How To Garnish Seared Tuna
Seared tuna has a beautiful red color, so adding lots of contrasting colors can make a dynamic appetizer.
Try some of these garnishes:
- Yellow: Lemon slices, lemon zest, or mango wedges
- Green: Thinly sliced green onions, seaweed salad, or wasabi.
- Orange: Thinly sliced fresh Florida oranges
- Red: Tobiko, or flying fish roe, has a brilliant red color that would be a great garnish for tuna.
What To Serve With Seared Tuna
For an entree, seared sesame tuna would be great over plain steamed short-grain rice or Lemon Asparagus Rice. You can mix a few sesame seeds and a few drops of sesame oil into the rice.
You can also serve steamed broccoli and carrots, cauliflower rice, oven-roasted potatoes, and peach mango salsa.
Recommended
If you enjoy seared tuna, be sure to try our Seared and Blackened Tuna Steak Recipe. Coated with homemade blackened seasoning, this dish is savory and bursting with flavor.
Try Some Other Popular Seafood Recipes:
- Florida Keys Shrimp Cocktail
- Roasted Yellowtail Snapper with Old Bay
- Seared Mahi with Basil Butter
- Fresh Blackened Swordfish (Florida Keys)
- Crispy Pan Fried Mahi Mahi
- Pan Fried Yellowtail Snapper
- Seared Tripletail with Garlic Butter Sauce
- Florida Keys Pink Shrimp Salad
- Baked Coconut Shrimp
FAQ
In a hot pan, sear tuna for 20 to 30 seconds per side for tuna that is 1" thick.
Over high heat, cook a thick piece of tuna for no more than a minute per side.
Expired sesame seeds smell sweet and pungent. Store in an airtight container for up to 6 months.
Tuna is frozen to kill the parasites that may be present. That said, if you are pregnant or have a compromised immune system, do not consume raw or undercooked fish of any kind.
"📖 Recipe"
Seared Yellowfin Tuna with Sesame Dipping Sauce
Ingredients
FOR THE SESAME DIPPING SAUCE
- ⅓ cup mayonnaise
- 1 tablespoon coconut aminos (or Tamari soy sauce)

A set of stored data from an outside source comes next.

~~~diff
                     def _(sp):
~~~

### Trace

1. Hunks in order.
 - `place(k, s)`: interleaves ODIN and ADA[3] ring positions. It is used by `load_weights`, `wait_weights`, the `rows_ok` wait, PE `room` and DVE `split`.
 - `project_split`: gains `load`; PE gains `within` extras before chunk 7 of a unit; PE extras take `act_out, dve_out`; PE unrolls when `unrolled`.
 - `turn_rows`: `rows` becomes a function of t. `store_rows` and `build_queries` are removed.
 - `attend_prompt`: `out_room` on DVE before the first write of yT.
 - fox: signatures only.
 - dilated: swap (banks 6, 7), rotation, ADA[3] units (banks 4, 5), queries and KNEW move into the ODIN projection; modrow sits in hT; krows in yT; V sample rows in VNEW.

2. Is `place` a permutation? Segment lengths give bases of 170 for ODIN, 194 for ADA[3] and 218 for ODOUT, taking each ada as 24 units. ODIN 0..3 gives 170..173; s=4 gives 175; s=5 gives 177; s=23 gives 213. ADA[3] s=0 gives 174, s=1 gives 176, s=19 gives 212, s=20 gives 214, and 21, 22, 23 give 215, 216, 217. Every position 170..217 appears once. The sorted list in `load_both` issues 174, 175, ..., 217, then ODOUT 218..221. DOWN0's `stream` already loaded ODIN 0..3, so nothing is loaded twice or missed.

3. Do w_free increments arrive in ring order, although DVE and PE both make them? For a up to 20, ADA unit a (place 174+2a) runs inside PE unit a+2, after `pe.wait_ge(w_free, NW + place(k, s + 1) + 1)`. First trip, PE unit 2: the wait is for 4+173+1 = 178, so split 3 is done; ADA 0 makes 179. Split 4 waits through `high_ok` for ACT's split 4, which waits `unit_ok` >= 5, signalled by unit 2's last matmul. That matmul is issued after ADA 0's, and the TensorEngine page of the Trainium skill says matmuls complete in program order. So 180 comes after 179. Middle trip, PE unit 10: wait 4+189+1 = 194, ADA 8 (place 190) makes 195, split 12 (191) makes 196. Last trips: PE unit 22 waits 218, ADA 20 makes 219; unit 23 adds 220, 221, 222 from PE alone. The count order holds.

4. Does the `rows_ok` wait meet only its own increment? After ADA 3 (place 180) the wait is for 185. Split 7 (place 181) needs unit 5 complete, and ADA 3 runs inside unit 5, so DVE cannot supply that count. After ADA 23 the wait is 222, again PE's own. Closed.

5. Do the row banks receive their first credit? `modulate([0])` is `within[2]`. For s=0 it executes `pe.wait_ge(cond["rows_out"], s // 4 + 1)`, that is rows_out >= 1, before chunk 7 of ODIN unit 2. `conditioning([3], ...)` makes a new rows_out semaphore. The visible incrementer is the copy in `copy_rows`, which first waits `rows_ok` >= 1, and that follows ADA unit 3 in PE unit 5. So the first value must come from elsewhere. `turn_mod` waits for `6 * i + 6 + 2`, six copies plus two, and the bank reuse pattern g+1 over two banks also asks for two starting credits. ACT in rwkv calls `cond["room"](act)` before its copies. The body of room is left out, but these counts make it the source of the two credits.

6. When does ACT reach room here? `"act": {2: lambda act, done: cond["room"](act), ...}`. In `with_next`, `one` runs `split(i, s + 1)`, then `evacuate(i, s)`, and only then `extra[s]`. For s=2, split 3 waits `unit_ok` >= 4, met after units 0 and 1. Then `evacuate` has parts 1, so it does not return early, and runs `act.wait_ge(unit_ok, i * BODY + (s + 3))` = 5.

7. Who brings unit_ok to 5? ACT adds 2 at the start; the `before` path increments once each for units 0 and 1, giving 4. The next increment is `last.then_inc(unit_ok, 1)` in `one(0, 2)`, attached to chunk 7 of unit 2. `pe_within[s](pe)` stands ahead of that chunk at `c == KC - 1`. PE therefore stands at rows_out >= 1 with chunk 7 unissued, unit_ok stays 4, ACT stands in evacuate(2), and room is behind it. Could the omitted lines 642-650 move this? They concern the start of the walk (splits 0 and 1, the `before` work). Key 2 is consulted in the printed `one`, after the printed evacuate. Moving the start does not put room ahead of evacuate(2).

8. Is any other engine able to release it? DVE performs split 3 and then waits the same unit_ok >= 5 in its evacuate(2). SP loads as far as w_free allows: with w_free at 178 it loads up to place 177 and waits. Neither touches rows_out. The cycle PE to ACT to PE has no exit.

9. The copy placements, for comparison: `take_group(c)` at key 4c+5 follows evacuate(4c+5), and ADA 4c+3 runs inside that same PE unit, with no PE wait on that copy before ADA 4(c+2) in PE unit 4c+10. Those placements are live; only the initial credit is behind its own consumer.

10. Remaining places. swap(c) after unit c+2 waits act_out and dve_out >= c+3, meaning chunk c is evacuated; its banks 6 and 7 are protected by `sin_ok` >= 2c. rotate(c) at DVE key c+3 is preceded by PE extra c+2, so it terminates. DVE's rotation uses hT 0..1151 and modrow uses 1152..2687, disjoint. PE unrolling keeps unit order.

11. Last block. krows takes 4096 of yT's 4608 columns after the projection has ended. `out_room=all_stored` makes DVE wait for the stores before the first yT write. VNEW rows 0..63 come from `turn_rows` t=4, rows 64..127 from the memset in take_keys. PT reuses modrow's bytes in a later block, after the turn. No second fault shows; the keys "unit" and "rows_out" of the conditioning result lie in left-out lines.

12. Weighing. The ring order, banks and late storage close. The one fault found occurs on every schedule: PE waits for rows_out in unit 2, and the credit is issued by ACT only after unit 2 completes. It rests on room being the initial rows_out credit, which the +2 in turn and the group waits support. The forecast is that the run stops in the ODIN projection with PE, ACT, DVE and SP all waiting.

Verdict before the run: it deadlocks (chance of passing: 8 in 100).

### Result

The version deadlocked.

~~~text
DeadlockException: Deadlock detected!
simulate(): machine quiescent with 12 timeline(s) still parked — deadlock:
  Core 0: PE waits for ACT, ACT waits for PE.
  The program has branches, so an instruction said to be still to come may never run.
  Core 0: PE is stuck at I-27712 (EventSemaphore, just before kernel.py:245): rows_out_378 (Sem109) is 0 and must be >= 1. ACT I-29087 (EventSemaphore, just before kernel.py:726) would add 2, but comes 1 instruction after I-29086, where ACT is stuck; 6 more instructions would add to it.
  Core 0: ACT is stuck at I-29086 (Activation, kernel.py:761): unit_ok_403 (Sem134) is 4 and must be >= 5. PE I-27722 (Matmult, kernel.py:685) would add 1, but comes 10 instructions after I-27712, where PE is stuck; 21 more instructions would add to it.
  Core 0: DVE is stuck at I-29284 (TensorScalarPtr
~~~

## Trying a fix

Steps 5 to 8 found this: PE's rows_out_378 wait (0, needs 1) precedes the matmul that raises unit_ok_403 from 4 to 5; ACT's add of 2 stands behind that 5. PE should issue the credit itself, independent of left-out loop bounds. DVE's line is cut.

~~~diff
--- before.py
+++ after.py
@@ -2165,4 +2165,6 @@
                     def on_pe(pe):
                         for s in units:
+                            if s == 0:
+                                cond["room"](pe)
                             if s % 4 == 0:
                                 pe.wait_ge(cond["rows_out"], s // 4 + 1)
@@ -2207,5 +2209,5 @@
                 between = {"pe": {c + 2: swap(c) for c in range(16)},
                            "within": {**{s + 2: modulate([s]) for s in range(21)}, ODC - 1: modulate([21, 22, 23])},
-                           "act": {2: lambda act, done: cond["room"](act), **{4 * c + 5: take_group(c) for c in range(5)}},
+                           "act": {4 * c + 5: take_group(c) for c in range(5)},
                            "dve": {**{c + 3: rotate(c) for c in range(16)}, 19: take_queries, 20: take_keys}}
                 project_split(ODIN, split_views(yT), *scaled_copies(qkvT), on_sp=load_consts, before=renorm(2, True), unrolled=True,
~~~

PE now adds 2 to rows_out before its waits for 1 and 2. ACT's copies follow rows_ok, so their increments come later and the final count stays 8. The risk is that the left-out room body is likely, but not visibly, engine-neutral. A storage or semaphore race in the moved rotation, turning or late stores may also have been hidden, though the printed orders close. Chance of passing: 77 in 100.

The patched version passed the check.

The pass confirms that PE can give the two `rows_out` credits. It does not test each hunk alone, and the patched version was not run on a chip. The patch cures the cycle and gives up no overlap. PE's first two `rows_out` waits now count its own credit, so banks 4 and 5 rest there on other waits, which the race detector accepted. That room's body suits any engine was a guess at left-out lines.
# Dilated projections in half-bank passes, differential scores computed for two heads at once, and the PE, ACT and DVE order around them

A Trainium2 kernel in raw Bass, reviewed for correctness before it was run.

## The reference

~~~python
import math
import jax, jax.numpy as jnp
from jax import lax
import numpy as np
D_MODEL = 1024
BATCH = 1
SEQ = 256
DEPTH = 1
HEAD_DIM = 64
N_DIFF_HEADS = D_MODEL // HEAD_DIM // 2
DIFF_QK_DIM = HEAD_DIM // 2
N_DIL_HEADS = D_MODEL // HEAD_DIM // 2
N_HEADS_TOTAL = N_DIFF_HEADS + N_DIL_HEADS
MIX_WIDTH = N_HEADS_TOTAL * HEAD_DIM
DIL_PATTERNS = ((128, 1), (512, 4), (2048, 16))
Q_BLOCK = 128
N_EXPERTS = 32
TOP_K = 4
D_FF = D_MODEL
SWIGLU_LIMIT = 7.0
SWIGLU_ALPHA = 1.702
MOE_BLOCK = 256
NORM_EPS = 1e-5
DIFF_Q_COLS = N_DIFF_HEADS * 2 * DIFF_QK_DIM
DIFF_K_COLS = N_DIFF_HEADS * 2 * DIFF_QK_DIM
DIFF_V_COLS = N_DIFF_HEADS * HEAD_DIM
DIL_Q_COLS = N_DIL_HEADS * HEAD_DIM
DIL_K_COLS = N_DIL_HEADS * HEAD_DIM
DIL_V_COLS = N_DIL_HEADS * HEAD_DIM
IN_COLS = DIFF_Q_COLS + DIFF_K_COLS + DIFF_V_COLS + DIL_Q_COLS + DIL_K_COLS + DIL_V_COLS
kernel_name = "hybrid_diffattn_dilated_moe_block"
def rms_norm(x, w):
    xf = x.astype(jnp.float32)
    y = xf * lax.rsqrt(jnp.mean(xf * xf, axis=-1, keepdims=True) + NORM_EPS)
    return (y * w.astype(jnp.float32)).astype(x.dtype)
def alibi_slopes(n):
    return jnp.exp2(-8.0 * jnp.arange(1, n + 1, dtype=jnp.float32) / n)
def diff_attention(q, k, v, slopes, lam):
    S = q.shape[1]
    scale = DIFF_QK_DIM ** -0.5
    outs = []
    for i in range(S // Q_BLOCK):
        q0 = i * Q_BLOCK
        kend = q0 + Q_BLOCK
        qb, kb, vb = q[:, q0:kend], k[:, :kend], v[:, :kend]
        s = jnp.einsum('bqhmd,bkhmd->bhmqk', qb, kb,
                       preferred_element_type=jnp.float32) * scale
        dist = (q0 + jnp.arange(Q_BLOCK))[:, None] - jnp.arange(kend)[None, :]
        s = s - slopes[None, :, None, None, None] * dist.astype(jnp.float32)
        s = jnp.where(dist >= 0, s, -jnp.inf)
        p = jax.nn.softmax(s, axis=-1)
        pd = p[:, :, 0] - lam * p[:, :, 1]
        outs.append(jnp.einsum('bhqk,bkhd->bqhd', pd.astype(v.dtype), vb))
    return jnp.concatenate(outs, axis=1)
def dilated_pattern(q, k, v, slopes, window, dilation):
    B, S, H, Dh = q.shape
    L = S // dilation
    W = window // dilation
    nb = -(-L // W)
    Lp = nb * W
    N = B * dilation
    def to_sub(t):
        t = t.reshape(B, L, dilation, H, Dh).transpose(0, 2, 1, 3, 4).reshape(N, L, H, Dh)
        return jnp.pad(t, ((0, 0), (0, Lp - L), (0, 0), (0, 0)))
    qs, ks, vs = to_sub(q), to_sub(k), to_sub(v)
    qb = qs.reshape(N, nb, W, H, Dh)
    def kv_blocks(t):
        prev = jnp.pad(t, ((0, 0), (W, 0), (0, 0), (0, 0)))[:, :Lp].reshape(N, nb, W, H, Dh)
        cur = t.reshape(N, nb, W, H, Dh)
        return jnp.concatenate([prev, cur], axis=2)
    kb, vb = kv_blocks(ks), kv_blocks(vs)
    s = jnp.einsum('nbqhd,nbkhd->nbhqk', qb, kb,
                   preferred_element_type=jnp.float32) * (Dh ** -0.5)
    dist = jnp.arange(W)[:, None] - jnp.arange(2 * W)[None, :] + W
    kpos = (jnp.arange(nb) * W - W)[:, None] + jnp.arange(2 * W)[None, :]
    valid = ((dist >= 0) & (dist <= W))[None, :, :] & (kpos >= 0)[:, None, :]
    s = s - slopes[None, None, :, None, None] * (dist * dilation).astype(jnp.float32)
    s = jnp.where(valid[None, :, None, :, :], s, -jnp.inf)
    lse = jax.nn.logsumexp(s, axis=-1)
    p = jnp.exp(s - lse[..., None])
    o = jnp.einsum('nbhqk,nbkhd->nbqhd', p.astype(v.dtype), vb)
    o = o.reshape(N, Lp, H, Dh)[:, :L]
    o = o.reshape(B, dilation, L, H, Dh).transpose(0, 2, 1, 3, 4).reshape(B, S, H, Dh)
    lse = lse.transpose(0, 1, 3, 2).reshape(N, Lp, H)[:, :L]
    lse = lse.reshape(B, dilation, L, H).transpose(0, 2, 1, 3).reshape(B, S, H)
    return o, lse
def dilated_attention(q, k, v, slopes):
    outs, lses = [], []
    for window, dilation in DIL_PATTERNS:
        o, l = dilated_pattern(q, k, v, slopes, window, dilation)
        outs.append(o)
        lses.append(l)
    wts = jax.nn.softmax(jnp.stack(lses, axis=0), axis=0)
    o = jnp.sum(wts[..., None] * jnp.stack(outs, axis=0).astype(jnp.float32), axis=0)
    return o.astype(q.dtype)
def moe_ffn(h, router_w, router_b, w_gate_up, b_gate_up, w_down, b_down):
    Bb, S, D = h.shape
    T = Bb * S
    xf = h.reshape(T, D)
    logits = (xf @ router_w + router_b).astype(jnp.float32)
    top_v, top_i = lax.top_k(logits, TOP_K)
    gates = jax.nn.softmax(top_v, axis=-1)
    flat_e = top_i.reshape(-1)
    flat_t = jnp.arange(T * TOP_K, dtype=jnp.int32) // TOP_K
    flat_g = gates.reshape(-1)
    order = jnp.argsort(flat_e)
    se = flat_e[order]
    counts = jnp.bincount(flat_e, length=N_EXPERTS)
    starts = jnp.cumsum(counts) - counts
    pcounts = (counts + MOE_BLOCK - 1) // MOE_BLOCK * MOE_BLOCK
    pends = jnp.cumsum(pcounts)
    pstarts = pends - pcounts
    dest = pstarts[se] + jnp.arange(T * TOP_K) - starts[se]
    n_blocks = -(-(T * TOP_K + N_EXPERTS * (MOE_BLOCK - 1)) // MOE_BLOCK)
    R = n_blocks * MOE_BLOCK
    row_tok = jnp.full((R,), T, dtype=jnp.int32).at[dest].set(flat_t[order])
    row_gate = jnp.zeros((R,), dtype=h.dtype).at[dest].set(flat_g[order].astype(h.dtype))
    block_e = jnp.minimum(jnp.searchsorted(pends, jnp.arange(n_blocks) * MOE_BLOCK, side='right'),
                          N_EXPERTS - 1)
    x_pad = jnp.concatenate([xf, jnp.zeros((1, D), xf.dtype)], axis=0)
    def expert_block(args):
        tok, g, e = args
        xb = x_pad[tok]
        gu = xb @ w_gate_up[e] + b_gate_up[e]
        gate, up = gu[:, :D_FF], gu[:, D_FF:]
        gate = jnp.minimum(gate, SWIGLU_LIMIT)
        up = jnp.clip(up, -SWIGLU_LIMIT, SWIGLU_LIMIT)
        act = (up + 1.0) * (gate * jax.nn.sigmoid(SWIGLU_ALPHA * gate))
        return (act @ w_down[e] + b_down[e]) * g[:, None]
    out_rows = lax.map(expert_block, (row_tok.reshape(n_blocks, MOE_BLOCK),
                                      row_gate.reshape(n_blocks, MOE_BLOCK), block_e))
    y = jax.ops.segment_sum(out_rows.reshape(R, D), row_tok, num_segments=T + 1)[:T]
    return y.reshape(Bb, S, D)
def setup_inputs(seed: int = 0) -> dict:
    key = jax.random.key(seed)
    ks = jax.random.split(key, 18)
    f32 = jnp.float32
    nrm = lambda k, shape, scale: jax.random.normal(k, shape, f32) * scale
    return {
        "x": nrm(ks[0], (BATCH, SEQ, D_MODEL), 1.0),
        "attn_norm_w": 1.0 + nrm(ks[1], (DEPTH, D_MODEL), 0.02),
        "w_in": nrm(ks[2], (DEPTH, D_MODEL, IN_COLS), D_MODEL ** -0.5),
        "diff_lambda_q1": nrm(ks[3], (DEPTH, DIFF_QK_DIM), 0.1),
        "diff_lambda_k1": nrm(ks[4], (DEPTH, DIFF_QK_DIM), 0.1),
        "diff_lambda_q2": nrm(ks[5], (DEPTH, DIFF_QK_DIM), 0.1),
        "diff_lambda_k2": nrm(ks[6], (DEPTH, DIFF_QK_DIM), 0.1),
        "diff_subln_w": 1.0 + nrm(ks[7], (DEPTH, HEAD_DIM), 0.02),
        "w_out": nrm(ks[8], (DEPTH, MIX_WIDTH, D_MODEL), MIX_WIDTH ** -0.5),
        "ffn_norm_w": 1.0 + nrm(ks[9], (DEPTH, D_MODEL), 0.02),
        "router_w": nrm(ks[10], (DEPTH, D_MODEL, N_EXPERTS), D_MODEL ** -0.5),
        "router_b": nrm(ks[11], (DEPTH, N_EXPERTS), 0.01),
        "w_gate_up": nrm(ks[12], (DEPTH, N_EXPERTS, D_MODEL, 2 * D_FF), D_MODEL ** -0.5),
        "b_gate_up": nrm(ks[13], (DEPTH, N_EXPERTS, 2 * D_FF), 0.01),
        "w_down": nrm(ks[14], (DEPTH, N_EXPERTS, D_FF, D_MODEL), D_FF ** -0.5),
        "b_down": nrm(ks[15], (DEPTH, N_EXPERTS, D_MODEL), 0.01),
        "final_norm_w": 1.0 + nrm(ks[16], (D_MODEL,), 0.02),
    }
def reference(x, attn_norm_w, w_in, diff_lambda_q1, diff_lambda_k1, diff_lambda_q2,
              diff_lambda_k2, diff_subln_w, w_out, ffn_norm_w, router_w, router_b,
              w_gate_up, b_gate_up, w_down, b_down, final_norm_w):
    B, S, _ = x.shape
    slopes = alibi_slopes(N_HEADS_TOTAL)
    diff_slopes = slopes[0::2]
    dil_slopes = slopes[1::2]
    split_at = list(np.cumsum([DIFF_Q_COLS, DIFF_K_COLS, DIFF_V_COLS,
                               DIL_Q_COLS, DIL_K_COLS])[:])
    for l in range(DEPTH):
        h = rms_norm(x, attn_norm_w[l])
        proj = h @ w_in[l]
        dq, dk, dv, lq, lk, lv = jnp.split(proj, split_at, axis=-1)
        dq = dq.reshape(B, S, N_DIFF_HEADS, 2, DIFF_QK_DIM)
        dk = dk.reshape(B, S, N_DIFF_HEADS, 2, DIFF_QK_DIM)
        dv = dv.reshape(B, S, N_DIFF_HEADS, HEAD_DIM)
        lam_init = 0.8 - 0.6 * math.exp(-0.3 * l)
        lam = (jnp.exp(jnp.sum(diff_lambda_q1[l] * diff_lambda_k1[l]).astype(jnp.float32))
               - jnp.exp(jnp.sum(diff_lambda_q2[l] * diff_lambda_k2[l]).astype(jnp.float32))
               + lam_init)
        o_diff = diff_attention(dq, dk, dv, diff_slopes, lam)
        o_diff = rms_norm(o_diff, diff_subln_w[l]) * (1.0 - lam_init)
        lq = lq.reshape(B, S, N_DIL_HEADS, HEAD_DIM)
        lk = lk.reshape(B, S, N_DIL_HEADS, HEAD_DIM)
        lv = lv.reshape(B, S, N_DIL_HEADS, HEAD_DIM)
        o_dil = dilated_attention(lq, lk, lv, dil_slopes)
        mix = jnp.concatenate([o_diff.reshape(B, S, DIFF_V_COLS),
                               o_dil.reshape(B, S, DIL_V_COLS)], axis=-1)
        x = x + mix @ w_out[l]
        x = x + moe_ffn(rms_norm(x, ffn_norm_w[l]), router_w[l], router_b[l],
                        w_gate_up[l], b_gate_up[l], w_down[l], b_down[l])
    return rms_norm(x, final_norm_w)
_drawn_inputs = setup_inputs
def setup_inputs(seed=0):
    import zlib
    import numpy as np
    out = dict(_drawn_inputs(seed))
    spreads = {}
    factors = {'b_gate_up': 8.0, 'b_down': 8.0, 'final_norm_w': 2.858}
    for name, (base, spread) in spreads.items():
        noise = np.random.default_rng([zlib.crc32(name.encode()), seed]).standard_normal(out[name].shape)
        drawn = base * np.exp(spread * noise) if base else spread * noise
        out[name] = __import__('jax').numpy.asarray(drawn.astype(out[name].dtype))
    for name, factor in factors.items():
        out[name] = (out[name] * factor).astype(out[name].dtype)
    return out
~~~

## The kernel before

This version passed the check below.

- ½ teaspoon minced garlic or ¼ teaspoon garlic powder
- ½ teaspoon grated fresh ginger* or ¼ teaspoon ground ginger
- 1 teaspoon sesame oil
- ½ teaspoon fresh lemon juice
FOR THE TUNA
- 12 ounces fresh Yellowfin (Ahi) Tuna
- salt
- black pepper
- 3 tablespoon toasted white sesame seeds
- 1 tablespoon black sesame seeds
- 1 tablespoon unsalted ghee or clarified butter use avocado oil for dairy free option
Garnish
- 2 lemons sliced into wedges
Instructions
FOR THE SESAME DIPPING SAUCE
- In a small bowl, combine mayonnaise, coconut aminos (or soy sauce), a little minced or pressed garlic, fresh ginger, a drop of sesame oil and a little lemon juice. Refrigerate until ready to use.
FOR THE TUNA
- Mix white and black seeds together and spread them on a large plate. Season the tuna with salt and pepper and press the tuna into the seeds, coating well on top and bottom.
- Heat a heavy bottomed skillet over medium-high heat. Add clarified butter and swirl to coat pan. Add tuna and sear each side for 20-30 seconds for rare or up to one minute for medium rare. Remove from pan and refrigerate until ready to serve, or at least 30 minutes.
- With a very sharp knife, slice the tuna against the grain.
- Serve with Sesame Dipping Sauce and lemon wedges.
Notes
The provided nutritional information is an estimate per serving. Accuracy is not guaranteed.